XmlSerializer and IXmlSerializable: automatic XSD validation please!

Note: this entry has moved.

The IXmlSerializable interface allows you to take full control of the XML serialization of your class whenever the XmlSerializer is used. It will check for this interface, and if it finds it, it will use its methods for the serialization, instead of reading the serialization attributes, etc. The interface has the following definition:

public interface IXmlSerializable
{
  XmlSchema GetSchema();
  void ReadXml(XmlReader reader);
  void WriteXml(XmlWriter writer);
}

Having the GetSchema method, you would think it performs automatic XSD validation of incoming XML, right? That the XmlReader passed to the ReadXml method is actually an instance of XmlValidatingReader created automatically by the serializer when it detects you implement IXmlSerializable, right? WRONG. It doesn't.

Basically the schema is retrieved at the initial temporary assembly generation step (explained in a previous post), for reasons I still couldn't find. But it's not used whatsoever after that.
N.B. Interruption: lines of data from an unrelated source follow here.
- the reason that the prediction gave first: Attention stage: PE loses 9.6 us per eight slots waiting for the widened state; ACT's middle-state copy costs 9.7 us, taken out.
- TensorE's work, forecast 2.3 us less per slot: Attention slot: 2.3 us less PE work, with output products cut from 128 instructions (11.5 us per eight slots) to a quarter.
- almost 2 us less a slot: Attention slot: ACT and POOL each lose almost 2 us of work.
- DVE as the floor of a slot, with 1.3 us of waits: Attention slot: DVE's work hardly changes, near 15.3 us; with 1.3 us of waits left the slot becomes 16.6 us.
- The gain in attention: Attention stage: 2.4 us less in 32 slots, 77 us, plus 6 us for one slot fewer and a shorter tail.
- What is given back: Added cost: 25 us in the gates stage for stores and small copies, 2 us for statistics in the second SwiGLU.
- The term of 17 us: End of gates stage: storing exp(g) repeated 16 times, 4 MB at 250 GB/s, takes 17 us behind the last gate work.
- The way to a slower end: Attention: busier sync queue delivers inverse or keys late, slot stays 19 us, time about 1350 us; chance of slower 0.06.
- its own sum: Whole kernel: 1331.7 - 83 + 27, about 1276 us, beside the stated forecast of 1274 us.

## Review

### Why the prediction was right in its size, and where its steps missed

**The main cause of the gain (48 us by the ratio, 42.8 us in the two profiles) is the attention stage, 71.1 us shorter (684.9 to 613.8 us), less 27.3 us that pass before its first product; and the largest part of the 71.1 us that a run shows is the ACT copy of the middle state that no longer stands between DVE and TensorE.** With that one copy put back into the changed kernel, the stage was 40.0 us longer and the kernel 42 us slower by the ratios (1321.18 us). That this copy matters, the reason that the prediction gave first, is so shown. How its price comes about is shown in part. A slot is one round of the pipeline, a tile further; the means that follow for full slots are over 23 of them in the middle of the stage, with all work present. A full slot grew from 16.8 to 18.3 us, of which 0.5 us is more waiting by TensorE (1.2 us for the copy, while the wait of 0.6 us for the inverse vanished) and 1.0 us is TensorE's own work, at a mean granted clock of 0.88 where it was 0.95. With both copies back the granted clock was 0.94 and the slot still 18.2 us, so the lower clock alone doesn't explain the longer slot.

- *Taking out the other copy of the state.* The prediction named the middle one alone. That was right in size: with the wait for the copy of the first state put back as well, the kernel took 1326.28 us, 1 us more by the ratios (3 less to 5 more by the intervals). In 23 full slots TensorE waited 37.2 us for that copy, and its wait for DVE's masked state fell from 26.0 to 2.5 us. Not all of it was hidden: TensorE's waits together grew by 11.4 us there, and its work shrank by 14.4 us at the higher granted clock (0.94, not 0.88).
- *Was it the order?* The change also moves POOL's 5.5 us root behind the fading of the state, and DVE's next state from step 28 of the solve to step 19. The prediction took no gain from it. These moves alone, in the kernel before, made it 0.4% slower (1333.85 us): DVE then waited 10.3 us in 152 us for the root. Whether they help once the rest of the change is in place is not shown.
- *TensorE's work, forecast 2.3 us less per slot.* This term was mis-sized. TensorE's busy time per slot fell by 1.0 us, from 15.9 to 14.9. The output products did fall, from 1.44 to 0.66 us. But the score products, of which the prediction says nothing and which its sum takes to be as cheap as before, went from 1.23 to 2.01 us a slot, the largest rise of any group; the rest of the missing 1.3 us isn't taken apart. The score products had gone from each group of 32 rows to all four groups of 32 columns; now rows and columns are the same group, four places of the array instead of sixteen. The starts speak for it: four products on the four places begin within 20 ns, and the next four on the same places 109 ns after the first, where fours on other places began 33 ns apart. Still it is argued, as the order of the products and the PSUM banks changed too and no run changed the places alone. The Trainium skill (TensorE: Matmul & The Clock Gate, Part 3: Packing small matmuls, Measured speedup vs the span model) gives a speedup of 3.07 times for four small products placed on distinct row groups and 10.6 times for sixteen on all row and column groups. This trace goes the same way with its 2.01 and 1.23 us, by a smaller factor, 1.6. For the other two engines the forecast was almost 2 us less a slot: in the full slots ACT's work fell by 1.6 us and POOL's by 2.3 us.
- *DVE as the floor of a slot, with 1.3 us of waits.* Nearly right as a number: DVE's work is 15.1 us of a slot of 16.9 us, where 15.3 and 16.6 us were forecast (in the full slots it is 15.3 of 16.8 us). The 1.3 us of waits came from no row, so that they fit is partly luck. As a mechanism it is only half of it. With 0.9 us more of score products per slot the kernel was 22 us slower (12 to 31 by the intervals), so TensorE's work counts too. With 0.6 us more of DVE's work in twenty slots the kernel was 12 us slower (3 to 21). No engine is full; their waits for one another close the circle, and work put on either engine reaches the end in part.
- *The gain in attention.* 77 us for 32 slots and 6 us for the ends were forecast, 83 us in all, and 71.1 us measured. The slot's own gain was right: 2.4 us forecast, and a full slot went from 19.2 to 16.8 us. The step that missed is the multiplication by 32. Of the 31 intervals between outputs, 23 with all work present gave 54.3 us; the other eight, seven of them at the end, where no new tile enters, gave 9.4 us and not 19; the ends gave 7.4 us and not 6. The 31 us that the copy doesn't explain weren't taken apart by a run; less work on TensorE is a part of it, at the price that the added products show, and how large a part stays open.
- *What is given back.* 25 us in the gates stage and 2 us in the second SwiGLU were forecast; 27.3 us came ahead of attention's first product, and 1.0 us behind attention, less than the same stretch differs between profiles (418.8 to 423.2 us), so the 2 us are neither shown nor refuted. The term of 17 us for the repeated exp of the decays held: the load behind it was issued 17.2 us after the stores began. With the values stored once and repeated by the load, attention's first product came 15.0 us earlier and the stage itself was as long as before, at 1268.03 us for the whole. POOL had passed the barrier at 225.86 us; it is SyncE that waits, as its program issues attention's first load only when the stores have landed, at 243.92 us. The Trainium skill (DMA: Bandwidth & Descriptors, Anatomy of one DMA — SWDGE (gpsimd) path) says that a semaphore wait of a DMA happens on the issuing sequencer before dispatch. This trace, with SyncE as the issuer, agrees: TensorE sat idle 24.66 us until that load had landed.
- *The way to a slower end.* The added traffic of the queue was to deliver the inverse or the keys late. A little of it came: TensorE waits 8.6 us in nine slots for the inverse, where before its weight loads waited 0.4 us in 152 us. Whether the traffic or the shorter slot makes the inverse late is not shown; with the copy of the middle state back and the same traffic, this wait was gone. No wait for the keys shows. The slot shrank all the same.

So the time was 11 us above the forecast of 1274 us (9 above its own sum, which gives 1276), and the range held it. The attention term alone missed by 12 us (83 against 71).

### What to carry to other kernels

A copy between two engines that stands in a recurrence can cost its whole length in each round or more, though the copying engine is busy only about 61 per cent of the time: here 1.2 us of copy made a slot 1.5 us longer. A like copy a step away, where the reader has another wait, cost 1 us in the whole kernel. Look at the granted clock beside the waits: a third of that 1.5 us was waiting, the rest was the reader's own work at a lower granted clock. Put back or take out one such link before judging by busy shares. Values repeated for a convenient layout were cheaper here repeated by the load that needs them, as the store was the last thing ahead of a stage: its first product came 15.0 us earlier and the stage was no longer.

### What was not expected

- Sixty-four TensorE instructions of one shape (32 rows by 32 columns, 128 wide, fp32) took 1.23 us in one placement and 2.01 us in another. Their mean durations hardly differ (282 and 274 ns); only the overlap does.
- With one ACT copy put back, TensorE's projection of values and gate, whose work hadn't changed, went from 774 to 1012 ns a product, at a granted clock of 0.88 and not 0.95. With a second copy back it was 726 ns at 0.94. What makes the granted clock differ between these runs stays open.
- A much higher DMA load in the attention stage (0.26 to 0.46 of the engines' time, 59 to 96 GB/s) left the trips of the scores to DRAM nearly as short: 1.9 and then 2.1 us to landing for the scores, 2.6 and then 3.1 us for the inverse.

Why?
The XmlSerializer constructor takes an XmlReader, TextReader or Stream. It would be all too easy to wrap them with an XmlValidatingReader before deserializing the object. Think that the schema you have to return from the GetSchema method can be taken from an embedded resource...
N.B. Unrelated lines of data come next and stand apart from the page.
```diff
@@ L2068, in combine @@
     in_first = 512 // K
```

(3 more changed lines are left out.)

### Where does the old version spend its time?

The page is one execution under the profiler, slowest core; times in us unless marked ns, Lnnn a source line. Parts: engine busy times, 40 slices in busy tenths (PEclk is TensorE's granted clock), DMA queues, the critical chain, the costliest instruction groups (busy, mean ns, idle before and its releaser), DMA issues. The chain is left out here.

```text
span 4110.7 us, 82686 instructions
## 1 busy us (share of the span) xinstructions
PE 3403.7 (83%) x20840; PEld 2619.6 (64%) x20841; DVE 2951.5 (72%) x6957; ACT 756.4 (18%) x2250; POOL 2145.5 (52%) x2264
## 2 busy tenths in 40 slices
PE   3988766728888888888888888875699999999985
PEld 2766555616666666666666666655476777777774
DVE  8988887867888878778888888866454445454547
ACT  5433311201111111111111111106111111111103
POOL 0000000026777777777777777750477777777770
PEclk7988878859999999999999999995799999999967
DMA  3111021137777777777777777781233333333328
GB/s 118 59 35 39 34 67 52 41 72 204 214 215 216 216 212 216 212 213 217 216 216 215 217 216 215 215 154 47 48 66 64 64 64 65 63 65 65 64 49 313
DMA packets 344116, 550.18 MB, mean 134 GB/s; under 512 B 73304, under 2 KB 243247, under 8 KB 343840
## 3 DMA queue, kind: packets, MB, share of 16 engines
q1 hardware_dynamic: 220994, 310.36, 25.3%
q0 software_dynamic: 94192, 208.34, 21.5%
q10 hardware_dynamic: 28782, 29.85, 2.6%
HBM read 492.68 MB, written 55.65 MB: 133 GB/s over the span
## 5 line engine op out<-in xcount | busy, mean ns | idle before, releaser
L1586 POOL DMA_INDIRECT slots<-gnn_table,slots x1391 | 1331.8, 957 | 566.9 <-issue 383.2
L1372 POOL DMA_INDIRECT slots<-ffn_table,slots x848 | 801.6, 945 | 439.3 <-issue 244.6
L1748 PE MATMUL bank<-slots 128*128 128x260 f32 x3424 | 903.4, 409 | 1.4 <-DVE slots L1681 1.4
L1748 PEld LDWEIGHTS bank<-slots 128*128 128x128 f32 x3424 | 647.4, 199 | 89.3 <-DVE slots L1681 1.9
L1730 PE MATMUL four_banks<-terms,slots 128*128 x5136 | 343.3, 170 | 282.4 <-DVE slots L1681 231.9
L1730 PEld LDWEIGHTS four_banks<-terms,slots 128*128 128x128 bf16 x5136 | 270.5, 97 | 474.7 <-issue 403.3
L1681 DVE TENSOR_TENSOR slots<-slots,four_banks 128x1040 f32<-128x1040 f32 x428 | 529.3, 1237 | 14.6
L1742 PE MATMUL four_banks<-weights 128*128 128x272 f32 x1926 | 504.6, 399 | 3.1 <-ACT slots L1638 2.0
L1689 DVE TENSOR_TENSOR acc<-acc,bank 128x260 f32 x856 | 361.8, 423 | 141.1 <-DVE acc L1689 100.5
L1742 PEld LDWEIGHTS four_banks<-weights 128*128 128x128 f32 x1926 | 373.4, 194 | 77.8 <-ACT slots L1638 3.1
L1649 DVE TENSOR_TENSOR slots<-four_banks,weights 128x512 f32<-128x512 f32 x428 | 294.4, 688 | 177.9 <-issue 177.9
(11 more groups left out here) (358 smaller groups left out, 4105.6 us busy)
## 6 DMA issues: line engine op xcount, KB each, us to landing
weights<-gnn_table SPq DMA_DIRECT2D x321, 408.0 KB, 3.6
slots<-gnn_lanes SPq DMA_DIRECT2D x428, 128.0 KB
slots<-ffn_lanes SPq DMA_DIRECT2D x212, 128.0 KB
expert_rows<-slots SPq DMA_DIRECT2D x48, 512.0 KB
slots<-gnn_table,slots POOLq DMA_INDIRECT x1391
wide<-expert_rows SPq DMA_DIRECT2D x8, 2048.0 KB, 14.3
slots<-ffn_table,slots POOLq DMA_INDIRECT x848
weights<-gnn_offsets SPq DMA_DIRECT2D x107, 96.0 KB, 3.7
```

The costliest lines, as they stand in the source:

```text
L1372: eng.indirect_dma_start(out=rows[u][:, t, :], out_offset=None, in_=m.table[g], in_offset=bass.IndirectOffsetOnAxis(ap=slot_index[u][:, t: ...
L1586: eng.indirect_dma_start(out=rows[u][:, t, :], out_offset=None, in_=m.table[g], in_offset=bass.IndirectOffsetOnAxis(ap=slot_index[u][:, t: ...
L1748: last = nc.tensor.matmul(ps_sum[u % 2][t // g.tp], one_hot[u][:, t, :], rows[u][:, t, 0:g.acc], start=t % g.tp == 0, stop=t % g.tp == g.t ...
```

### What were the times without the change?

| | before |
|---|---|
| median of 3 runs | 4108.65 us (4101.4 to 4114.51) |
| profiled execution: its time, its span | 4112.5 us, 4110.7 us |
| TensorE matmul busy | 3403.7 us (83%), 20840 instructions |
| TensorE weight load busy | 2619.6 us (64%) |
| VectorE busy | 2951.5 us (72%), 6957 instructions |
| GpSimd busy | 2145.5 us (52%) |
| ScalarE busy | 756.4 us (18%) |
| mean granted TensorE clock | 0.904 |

I think this would be a great addition to Whidbey.

5 Comments

  • Don Box explained this in his session today at PDC. Basically, this is a performance hit that was not necessary given the proliferation of IXmlSerializable throughout the System.Data and System.Web.Services stacks. However, nothing prevents you from implementing your own validation within GetSchema, where you might add a SoapExtension to enhance web services through serialized body structures to validate based on schema content model.



    BTW - Great stuff... keep it up!

  • Kirk is right, this is all about the perf cost.

  • Kirk: just have a look at Reflector and try to find that "proliferation" of IXmlSerializable... only the damn Dataset implements it!! Not even WSE 2.0 uses it! And no, I don't want a SoapExtension because I want my class loading validated when it's loaded from a stream, from an MSMQ message, a mail message body, a socket, etc., etc..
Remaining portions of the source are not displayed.